## [TASK GOAL]
Lift out all lines below that contain "enumerate".

======== SUPPLIED RECORDS ========

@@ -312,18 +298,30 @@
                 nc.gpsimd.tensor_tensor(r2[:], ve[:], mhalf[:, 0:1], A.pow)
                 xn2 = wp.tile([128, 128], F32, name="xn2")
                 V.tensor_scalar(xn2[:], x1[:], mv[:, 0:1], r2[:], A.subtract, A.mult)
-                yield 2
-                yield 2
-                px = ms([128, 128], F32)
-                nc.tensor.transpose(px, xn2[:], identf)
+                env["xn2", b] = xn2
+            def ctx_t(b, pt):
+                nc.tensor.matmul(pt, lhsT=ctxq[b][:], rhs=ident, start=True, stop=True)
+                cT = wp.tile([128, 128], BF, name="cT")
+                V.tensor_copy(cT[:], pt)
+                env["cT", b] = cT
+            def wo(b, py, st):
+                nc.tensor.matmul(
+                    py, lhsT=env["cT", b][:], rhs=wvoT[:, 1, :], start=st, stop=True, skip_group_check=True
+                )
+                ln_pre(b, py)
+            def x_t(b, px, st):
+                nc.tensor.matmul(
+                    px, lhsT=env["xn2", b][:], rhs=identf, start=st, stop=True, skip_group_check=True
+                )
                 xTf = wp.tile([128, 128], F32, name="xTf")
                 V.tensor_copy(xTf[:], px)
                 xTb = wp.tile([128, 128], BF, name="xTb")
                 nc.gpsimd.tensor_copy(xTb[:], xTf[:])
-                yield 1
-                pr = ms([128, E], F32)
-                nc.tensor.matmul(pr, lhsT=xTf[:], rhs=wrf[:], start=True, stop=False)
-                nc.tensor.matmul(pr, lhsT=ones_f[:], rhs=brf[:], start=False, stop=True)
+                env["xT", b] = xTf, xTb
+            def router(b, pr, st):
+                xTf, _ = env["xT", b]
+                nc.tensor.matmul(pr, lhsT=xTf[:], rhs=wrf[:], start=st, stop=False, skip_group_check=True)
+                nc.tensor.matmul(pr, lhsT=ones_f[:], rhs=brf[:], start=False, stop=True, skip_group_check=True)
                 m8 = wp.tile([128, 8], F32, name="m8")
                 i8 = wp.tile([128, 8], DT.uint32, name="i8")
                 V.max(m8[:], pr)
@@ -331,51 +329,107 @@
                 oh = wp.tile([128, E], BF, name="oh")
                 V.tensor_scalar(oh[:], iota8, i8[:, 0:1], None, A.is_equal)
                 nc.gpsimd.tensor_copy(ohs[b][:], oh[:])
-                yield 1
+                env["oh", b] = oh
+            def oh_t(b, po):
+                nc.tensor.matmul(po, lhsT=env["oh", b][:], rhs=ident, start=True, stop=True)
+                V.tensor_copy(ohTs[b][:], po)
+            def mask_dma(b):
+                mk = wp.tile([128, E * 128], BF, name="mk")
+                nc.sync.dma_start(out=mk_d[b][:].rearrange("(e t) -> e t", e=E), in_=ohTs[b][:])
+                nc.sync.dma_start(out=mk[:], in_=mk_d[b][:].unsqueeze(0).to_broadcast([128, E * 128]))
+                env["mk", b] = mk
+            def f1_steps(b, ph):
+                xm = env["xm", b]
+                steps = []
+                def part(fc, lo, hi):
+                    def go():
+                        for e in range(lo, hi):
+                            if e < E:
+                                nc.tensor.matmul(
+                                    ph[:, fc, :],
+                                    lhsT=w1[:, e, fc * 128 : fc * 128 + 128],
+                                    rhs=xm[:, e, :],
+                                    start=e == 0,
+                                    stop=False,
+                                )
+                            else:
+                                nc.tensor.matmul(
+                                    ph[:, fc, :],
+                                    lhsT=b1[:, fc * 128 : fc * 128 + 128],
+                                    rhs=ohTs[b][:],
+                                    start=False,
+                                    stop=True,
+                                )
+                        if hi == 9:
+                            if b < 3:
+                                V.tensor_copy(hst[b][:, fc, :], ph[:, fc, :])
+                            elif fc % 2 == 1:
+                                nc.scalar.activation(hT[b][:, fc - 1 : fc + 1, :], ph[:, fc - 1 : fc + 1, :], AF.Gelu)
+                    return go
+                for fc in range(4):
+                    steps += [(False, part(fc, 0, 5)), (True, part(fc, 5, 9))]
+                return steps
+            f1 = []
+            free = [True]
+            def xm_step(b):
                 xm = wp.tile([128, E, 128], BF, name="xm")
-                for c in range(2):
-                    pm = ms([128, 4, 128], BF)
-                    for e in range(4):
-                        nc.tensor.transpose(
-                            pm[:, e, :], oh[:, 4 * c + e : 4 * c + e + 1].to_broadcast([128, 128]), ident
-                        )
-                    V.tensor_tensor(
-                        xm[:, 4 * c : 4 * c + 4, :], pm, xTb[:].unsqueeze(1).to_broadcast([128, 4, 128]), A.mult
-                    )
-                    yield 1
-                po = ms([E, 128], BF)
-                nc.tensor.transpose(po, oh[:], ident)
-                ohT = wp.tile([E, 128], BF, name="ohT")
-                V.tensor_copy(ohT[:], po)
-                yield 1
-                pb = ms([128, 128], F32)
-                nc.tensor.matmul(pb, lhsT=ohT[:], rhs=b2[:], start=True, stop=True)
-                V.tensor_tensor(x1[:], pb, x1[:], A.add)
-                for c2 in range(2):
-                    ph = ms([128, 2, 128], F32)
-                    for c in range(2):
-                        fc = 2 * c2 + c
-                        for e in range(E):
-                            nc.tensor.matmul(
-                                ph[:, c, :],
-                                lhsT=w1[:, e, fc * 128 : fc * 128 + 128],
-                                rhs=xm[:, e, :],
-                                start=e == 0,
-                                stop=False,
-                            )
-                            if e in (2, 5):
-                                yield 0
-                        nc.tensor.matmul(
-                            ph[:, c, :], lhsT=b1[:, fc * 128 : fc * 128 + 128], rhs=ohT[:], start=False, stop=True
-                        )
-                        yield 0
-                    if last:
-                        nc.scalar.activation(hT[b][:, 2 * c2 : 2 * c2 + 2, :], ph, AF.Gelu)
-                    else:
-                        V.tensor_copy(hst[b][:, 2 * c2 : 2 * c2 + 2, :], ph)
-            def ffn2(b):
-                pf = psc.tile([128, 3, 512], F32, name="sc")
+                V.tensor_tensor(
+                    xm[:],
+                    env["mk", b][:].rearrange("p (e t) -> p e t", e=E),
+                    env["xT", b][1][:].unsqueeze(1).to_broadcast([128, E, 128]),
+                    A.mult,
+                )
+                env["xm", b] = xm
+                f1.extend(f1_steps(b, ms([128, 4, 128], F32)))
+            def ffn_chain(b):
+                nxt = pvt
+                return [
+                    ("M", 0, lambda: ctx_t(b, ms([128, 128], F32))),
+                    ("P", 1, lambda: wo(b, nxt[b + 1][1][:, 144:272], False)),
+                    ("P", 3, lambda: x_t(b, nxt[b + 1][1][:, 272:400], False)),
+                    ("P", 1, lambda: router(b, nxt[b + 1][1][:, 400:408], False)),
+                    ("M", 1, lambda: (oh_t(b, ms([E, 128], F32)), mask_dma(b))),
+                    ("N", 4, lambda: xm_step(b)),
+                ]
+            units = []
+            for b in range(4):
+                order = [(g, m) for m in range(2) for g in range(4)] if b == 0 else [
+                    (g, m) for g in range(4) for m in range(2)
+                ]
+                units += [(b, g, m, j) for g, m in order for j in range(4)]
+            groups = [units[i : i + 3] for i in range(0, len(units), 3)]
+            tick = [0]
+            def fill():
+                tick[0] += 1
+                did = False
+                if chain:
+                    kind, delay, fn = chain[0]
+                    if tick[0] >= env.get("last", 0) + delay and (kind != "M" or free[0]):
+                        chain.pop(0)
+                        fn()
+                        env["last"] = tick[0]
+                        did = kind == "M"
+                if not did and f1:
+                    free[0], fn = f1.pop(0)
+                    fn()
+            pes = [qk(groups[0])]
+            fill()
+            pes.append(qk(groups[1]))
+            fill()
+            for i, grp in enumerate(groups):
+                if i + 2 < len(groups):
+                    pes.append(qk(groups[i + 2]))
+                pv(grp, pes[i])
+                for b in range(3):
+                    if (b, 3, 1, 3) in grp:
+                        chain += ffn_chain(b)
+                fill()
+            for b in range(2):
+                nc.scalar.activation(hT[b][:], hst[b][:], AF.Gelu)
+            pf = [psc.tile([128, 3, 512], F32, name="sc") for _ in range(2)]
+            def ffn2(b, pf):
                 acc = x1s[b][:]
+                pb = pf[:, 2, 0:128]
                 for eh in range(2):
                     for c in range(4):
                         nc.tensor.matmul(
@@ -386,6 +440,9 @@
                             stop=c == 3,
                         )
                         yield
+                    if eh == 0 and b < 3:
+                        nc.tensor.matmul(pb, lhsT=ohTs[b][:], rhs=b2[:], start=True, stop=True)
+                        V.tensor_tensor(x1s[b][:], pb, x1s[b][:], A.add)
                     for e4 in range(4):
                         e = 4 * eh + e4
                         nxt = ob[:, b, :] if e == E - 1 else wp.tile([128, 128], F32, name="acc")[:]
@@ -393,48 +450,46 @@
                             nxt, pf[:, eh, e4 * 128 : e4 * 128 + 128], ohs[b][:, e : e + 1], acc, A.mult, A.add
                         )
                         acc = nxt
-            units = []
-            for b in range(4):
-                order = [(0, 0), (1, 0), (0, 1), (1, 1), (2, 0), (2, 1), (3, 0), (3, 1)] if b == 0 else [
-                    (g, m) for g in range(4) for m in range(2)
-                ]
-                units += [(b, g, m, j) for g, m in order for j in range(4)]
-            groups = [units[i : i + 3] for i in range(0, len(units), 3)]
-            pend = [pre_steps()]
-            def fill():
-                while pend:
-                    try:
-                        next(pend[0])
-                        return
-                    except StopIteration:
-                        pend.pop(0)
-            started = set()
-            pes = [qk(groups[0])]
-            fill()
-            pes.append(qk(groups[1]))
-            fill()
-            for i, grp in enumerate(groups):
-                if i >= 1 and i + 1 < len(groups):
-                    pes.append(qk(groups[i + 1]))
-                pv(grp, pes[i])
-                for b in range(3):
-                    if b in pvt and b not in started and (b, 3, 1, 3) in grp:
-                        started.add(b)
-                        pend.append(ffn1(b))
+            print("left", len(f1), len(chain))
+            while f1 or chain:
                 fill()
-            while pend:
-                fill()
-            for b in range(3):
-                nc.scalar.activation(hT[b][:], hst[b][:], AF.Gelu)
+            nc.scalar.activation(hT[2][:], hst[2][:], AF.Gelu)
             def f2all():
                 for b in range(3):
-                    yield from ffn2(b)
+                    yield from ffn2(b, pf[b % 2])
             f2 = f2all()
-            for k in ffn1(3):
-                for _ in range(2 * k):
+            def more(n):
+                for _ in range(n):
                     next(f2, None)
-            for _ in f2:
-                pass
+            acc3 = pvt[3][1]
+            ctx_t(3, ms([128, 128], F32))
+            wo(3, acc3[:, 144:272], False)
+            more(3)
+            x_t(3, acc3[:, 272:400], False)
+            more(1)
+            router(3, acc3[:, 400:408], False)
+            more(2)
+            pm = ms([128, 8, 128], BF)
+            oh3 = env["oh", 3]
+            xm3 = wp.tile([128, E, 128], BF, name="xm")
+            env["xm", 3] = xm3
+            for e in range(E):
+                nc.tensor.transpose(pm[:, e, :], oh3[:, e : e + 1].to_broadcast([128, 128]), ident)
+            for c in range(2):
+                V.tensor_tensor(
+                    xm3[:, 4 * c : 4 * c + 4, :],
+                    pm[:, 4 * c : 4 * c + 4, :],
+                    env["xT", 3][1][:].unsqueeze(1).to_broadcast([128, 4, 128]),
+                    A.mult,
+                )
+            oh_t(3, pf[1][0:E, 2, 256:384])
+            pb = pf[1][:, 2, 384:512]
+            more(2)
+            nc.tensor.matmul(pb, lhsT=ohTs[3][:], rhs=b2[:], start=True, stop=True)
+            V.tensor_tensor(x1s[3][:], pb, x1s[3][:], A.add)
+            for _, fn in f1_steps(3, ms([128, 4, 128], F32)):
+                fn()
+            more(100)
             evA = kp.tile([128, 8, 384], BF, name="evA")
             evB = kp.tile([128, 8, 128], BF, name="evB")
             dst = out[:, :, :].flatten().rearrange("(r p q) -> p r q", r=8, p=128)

========

## [ANSWER SECTION]
+            for i, grp in enumerate(groups):
-            for i, grp in enumerate(groups):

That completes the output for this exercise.